Factor Investing: Here to Stay? | ETF Trends

By Nick Porter, Astor Investment Management

Factors have entered the mainstream of investing. Factor investing was once limited to academic finance and institutional investors, but strong returns have driven a proliferation of factor (also known as smart beta) products (1025 ETFs with over $823 Bn AUM), allowing individual investors to access factor investing as never before.  Of late, however, factor performance has been uneven, leading some to postulate that factors are played out. We briefly review the rationale behind factor investing and recent performance in this post.
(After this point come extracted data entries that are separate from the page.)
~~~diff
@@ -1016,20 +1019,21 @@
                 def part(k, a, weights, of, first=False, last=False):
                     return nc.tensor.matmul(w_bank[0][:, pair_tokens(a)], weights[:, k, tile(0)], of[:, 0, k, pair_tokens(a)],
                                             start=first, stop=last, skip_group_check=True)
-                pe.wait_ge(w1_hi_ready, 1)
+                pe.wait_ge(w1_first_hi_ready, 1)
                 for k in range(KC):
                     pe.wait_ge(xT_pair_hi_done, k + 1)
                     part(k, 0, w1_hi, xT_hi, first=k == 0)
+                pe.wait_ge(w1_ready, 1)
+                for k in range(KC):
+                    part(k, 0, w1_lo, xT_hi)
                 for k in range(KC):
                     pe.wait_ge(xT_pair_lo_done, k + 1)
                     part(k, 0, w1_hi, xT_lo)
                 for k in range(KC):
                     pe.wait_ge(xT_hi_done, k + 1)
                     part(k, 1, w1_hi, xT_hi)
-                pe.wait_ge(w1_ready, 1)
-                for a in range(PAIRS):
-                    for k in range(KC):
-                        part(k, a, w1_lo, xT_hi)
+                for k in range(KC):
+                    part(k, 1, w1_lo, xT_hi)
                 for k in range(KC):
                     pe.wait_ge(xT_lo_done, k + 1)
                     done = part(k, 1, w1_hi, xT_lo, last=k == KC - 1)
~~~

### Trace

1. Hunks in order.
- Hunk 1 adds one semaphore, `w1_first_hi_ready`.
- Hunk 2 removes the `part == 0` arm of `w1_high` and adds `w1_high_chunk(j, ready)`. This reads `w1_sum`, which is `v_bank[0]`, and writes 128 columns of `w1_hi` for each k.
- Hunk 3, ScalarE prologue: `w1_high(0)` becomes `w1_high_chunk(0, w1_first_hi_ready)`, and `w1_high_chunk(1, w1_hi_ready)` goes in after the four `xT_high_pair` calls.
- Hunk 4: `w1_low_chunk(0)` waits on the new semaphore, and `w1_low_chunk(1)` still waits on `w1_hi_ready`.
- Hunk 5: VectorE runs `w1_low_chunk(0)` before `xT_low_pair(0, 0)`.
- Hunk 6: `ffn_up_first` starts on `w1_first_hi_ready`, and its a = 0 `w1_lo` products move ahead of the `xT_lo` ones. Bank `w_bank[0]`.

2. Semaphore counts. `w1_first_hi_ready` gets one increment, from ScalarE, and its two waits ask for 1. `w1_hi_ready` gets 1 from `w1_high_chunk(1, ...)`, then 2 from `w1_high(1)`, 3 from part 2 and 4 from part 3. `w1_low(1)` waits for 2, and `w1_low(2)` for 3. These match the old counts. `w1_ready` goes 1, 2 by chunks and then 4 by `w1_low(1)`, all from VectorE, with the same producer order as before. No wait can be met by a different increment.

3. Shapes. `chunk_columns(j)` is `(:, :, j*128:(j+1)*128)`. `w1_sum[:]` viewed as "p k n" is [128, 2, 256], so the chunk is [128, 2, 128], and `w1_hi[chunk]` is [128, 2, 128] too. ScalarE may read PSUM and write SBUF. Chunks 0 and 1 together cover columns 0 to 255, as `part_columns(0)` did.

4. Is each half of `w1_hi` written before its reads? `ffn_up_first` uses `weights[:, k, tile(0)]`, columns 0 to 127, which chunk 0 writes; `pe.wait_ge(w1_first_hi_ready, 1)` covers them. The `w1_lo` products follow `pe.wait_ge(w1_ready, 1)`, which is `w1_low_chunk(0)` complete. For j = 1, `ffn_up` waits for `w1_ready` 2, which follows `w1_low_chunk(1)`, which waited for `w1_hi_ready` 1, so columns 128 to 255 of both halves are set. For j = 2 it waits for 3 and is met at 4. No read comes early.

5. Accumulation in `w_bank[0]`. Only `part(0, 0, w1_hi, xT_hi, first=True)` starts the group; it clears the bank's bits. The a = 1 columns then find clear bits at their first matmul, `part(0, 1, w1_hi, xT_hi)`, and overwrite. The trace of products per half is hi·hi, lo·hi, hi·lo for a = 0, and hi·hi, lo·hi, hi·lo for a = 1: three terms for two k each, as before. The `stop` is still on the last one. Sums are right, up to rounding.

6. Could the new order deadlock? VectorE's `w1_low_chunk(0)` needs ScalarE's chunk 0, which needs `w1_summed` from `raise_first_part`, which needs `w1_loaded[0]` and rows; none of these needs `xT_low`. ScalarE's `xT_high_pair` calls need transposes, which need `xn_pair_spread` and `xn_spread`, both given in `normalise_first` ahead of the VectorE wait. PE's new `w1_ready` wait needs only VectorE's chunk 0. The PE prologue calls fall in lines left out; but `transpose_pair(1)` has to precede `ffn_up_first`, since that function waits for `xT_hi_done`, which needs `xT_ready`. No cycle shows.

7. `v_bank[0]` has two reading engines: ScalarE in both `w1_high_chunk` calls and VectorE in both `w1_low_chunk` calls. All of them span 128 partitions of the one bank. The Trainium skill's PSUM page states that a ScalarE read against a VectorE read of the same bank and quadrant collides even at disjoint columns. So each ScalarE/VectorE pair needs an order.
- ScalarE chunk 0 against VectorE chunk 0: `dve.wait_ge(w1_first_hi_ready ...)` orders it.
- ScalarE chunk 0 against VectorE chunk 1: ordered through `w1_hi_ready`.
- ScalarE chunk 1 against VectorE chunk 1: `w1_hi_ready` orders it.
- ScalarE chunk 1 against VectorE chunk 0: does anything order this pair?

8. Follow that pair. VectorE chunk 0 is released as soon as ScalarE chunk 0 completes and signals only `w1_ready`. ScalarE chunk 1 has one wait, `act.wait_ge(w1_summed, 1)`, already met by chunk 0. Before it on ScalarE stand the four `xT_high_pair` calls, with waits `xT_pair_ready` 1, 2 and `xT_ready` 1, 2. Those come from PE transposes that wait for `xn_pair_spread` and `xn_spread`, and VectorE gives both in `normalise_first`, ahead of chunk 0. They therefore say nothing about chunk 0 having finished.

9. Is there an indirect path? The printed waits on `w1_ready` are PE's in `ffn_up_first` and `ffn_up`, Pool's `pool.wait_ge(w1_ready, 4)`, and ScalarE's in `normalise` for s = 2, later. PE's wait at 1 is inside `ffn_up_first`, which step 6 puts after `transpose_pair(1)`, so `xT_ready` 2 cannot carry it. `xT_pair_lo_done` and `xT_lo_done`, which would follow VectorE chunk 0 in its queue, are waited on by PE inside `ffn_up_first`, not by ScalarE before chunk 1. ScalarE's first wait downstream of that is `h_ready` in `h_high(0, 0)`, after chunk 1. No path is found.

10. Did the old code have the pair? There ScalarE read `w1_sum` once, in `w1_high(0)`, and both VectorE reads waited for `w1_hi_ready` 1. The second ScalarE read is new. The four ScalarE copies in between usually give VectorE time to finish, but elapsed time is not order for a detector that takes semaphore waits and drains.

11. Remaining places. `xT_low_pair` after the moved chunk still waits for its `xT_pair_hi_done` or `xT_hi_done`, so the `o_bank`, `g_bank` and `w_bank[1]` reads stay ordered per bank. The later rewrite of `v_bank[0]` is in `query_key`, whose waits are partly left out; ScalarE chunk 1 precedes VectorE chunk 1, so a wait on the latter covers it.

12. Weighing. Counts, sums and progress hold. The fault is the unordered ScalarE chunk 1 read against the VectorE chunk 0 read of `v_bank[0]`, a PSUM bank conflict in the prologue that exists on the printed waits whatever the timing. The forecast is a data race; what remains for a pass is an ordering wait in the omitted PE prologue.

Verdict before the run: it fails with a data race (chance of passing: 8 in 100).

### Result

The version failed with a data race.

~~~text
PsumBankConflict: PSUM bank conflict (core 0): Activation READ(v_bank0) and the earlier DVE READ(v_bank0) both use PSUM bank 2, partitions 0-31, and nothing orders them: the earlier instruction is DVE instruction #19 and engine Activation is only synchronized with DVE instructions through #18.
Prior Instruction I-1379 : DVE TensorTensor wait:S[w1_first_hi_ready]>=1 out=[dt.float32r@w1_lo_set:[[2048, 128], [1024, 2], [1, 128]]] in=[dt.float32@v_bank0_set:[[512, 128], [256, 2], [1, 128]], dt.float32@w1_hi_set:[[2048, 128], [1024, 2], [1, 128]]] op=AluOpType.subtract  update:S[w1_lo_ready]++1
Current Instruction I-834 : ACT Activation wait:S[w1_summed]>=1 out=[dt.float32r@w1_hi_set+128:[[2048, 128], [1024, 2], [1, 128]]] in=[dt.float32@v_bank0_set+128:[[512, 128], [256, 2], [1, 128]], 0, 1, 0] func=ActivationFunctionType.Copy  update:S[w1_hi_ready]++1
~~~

Risk Premium or Inefficient Markets?

Put simply, fundamental factors seek to achieve above-market returns by exposure to a group of securities with similar characteristics.  For example, the value factor looks for companies that are cheap relative to earnings.  Factors are appealing because they have been largely validated by academic finance, have sound economic rationale and are easy to invest into via rules-based indexing.

Factor Indices and ETFs

Source: Astor

Of course, strong historical returns have helped as well. There is a wide disparity of definitions of factors and their constituents, but viewed broadly, factors have routinely outperformed the market since 1989, as a substantial body of academic research indicates.

This relationship has held up admirably throughout the economic cycle and broadly in line with what you would expect for each factor’s composition – for example, momentum’s outperformance in expansions and underperformance in recessions.  The cyclical nature of factors leads many investors to seek diversification with exposure to many sources of risk premia.